--- MATERIALS PROVIDED ---

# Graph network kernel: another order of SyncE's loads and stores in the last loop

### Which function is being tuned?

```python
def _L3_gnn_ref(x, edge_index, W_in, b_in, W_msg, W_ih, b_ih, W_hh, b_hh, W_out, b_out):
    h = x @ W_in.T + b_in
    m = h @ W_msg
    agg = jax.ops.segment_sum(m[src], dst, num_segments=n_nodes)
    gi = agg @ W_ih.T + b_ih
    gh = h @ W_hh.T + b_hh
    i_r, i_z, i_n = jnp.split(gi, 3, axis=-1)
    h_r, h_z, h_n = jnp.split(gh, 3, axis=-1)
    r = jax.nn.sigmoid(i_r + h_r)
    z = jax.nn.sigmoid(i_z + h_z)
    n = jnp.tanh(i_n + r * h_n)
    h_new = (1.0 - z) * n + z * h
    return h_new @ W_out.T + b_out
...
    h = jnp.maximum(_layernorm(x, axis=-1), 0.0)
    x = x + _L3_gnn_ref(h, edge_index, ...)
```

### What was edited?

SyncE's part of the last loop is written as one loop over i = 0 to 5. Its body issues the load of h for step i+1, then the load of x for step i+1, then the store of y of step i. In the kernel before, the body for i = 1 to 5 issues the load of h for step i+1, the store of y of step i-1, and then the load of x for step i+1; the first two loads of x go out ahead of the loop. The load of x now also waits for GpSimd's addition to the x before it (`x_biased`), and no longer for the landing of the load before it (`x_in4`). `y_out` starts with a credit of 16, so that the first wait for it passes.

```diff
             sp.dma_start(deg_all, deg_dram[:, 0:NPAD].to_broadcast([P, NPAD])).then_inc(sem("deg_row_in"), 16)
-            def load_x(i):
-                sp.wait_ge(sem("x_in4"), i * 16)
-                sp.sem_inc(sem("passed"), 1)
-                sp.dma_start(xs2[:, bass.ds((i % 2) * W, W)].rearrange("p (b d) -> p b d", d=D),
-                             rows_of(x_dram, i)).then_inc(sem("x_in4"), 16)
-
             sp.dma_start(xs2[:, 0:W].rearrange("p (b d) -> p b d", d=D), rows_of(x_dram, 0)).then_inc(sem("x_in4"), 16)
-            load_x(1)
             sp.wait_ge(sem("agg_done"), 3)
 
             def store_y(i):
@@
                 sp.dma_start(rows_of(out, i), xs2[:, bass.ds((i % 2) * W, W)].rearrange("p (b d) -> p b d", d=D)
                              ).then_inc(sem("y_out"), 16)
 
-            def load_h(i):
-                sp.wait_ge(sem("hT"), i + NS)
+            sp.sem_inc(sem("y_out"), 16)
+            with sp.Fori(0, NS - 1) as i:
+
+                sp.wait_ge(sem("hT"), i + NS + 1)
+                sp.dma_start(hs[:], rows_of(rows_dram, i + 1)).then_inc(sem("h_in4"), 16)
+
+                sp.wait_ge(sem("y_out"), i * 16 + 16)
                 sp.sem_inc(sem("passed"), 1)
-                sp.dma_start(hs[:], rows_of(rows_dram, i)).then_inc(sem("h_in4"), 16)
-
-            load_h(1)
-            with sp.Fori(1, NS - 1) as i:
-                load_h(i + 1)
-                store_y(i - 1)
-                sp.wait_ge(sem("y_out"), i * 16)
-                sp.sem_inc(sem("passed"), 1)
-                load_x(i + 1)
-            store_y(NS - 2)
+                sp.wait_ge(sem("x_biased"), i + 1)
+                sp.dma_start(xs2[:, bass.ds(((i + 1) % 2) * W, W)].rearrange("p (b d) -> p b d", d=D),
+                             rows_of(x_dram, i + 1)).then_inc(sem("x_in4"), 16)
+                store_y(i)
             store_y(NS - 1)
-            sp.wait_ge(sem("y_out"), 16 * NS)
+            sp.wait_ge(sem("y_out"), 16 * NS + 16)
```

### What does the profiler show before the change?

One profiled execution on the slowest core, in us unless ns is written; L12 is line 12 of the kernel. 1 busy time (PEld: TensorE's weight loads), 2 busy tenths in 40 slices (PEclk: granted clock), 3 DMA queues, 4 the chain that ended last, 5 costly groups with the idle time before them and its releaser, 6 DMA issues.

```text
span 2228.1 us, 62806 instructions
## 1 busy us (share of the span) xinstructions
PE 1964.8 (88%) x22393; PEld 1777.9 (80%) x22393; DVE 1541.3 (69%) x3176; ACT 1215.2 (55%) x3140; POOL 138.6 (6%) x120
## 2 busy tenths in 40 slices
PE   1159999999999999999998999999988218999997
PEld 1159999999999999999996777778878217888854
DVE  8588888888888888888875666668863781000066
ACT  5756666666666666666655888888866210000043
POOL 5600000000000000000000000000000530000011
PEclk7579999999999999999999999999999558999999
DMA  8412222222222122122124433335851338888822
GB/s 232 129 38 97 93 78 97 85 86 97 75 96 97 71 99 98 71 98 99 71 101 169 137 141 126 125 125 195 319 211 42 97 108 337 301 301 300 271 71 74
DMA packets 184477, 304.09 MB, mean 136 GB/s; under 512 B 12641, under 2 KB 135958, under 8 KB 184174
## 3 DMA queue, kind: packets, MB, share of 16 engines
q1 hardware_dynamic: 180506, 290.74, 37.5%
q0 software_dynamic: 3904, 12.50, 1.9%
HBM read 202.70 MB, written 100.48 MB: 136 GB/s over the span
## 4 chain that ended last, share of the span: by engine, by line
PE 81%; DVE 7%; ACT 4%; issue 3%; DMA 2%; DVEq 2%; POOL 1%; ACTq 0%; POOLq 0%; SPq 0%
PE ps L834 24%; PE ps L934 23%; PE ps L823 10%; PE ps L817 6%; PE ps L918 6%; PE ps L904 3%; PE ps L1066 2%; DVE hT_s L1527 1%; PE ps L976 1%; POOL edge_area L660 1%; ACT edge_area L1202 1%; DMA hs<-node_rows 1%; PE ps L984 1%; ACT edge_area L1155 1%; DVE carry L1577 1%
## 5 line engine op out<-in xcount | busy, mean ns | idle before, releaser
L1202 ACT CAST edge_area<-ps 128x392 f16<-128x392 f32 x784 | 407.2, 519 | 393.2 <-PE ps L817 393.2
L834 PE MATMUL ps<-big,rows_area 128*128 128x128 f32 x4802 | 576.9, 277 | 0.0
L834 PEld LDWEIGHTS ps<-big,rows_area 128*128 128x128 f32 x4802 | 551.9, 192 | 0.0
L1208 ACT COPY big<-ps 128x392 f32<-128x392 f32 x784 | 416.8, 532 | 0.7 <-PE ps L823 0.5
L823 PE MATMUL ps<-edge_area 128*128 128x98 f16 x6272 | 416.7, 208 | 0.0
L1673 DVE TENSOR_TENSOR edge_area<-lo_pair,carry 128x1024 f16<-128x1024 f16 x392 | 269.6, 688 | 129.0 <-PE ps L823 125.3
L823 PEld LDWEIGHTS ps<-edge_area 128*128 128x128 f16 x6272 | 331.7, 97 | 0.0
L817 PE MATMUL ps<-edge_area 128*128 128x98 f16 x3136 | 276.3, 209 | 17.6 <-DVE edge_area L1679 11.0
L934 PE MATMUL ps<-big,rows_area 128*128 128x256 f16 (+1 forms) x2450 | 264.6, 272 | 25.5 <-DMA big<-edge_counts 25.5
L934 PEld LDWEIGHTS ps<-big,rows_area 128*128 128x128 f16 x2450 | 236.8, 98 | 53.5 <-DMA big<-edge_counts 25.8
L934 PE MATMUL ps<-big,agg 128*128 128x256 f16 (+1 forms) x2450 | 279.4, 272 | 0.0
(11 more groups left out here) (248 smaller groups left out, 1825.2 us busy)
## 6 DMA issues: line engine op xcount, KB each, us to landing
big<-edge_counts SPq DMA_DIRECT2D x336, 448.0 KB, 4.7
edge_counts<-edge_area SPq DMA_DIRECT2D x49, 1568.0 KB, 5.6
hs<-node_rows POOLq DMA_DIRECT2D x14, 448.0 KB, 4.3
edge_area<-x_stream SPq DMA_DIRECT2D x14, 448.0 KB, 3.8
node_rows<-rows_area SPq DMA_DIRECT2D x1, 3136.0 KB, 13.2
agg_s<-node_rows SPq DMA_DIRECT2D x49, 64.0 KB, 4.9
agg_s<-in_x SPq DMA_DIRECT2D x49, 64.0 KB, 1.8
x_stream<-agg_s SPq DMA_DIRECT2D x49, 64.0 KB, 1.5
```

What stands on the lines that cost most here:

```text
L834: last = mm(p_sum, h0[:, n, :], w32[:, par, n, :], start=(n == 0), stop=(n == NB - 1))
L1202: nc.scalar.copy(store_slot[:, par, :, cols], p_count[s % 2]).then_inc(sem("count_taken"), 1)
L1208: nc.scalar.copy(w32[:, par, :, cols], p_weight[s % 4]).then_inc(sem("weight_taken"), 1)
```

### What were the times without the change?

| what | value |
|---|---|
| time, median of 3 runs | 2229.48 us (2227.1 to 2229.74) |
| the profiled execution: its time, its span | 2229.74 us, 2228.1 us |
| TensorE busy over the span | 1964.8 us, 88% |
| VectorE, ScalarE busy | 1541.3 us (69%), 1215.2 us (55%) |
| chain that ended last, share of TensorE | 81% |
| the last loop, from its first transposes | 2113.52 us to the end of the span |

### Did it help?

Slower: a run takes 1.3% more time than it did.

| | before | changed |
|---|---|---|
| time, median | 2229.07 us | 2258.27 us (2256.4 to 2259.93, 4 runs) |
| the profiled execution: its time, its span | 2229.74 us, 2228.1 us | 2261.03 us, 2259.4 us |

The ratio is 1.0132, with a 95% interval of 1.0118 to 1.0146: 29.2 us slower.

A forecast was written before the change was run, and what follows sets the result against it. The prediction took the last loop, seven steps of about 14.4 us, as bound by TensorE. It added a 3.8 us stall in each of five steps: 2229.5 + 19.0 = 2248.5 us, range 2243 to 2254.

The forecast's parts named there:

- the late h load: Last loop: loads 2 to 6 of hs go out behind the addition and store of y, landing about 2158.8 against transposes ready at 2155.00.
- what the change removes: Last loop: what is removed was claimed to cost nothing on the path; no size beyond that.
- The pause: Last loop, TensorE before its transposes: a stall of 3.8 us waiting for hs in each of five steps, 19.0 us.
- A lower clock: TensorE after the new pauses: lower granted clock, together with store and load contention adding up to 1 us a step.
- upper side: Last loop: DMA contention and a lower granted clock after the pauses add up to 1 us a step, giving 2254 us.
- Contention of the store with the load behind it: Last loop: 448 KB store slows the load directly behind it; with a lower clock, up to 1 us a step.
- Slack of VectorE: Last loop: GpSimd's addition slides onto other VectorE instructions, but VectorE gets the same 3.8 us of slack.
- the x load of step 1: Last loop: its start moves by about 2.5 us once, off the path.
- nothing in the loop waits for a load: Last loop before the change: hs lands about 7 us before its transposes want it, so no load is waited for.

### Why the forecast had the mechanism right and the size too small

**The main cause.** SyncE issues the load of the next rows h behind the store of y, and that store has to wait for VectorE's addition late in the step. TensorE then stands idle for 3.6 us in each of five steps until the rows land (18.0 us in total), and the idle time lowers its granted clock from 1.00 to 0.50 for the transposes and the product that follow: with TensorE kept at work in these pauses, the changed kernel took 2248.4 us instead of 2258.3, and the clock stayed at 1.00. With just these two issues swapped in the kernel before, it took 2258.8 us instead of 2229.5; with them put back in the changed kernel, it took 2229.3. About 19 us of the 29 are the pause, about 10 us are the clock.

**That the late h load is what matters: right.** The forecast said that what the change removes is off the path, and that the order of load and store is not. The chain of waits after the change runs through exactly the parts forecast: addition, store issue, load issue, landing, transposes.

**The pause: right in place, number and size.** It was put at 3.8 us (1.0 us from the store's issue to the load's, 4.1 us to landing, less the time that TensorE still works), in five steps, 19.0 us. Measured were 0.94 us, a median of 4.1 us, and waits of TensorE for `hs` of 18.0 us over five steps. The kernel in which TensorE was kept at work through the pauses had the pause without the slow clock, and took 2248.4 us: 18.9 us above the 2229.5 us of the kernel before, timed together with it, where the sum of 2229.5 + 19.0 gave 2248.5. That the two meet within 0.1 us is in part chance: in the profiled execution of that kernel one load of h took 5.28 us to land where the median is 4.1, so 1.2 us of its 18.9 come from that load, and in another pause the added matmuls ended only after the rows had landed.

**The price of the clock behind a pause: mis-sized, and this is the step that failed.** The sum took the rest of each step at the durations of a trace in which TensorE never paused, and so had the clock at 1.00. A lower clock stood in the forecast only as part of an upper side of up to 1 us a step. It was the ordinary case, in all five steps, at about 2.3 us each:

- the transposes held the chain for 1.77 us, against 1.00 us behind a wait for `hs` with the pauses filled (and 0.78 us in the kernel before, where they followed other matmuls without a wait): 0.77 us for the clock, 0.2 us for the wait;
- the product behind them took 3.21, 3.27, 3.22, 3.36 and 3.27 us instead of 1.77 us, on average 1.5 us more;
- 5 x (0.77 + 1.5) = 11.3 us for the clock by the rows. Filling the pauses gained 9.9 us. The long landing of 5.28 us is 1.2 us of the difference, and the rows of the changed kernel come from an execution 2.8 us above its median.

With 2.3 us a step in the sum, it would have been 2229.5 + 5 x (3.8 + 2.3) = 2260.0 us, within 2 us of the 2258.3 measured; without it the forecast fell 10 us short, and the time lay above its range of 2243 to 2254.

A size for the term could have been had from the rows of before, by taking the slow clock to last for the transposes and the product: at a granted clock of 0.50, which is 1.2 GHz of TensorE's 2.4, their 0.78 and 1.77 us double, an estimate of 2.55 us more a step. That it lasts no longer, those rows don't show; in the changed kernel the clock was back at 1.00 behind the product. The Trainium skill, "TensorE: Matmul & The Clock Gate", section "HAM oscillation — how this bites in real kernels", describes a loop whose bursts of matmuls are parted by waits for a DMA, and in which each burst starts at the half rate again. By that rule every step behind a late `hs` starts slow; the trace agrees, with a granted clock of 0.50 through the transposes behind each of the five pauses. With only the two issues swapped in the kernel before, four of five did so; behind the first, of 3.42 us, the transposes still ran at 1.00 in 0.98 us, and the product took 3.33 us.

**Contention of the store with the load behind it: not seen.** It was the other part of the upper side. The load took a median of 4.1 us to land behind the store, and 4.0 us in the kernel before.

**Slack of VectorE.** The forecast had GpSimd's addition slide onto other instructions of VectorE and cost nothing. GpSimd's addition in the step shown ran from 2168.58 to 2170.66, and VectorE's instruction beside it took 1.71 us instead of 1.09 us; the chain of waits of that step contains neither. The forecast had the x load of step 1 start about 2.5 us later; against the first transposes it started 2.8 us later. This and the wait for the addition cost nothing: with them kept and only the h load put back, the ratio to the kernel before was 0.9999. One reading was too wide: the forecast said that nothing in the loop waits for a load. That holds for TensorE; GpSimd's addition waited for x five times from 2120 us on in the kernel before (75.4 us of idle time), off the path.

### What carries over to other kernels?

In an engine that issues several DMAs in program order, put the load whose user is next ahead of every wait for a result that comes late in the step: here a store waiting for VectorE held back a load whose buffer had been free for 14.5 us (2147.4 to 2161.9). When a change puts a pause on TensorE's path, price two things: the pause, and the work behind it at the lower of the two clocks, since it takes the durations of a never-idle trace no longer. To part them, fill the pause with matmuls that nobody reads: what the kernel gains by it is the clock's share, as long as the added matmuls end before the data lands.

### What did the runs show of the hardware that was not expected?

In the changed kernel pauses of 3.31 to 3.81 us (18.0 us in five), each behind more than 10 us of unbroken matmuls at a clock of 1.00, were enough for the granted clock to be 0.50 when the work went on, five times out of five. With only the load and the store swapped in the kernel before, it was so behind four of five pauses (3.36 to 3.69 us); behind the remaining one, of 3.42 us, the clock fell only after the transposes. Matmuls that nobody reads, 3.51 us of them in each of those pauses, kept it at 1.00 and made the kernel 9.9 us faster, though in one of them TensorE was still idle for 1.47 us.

---

WHAT IS EXPECTED:
Your task is to transcribe, with no changes, only the lines of the listing above that lie between the line holding "### What were the times without the change?" and the line holding "The forecast's parts", inclusive.

OUTPUT OF THE TASK:
### What were the times without the change?

| what | value |
|---|---|
| time, median of 3 runs | 2229.48 us (2227.1 to 2229.74) |
| the profiled execution: its time, its span | 2229.74 us, 2228.1 us |
| TensorE busy over the span | 1964.8 us, 88% |
| VectorE, ScalarE busy | 1541.3 us (69%), 1215.2 us (55%) |
| chain that ended last, share of TensorE | 81% |
| the last loop, from its first transposes | 2113.52 us to the end of the span |

### Did it help?

Slower: a run takes 1.3% more time than it did.

| | before | changed |
|---|---|---|
| time, median | 2229.07 us | 2258.27 us (2256.4 to 2259.93, 4 runs) |
| the profiled execution: its time, its span | 2229.74 us, 2228.1 us | 2261.03 us, 2259.4 us |

The ratio is 1.0132, with a 95% interval of 1.0118 to 1.0146: 29.2 us slower.

A forecast was written before the change was run, and what follows sets the result against it. The prediction took the last loop, seven steps of about 14.4 us, as bound by TensorE. It added a 3.8 us stall in each of five steps: 2229.5 + 19.0 = 2248.5 us, range 2243 to 2254.

The forecast's parts named there:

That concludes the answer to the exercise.